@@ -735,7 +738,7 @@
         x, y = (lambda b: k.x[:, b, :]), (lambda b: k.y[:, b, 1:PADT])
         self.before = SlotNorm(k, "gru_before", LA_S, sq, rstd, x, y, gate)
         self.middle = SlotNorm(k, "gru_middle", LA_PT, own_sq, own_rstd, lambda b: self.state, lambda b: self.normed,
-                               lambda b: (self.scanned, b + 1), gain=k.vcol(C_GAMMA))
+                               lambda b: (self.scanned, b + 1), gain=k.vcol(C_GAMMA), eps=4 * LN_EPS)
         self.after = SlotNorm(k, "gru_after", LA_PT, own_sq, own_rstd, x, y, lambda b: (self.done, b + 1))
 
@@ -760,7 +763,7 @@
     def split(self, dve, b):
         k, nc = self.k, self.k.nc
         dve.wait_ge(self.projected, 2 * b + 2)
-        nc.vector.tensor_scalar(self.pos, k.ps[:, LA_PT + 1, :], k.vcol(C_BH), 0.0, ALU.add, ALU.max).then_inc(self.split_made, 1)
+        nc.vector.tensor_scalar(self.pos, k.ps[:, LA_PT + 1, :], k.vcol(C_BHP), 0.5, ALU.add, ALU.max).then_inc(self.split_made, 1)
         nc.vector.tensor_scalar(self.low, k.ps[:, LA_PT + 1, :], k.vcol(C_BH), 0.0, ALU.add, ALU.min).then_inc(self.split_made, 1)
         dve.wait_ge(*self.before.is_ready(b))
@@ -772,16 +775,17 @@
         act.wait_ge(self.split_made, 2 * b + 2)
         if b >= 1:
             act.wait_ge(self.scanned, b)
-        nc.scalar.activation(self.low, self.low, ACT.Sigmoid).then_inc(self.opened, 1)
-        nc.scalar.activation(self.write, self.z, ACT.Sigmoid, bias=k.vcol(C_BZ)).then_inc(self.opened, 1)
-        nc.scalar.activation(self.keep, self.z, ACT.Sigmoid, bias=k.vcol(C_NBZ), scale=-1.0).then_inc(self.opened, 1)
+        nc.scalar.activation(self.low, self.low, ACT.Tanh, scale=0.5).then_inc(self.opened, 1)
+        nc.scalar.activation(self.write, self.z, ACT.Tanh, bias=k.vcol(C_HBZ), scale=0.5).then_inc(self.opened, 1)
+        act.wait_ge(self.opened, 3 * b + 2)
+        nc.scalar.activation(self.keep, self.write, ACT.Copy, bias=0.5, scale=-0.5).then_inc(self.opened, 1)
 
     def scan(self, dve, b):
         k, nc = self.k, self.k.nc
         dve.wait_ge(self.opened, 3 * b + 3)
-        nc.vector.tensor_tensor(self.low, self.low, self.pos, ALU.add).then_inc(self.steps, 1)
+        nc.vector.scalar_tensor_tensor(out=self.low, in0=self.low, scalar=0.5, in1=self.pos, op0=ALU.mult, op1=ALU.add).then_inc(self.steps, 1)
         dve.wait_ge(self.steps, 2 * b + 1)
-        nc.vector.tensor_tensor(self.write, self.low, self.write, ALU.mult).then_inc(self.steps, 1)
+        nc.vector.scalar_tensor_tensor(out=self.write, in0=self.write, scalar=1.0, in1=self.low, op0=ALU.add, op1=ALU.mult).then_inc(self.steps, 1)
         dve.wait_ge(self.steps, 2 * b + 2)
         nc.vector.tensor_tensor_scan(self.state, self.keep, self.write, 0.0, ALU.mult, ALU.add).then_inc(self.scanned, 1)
□ □ □ □ □ □ □
→ TRY IT:
Search the data above for the string "SlotNorm" and copy each line that has it.

→ OUTPUT OF THE TASK:
         self.before = SlotNorm(k, "gru_before", LA_S, sq, rstd, x, y, gate)
         self.middle = SlotNorm(k, "gru_middle", LA_PT, own_sq, own_rstd, lambda b: self.state, lambda b: self.normed,
         self.after = SlotNorm(k, "gru_after", LA_PT, own_sq, own_rstd, x, y, lambda b: (self.done, b + 1))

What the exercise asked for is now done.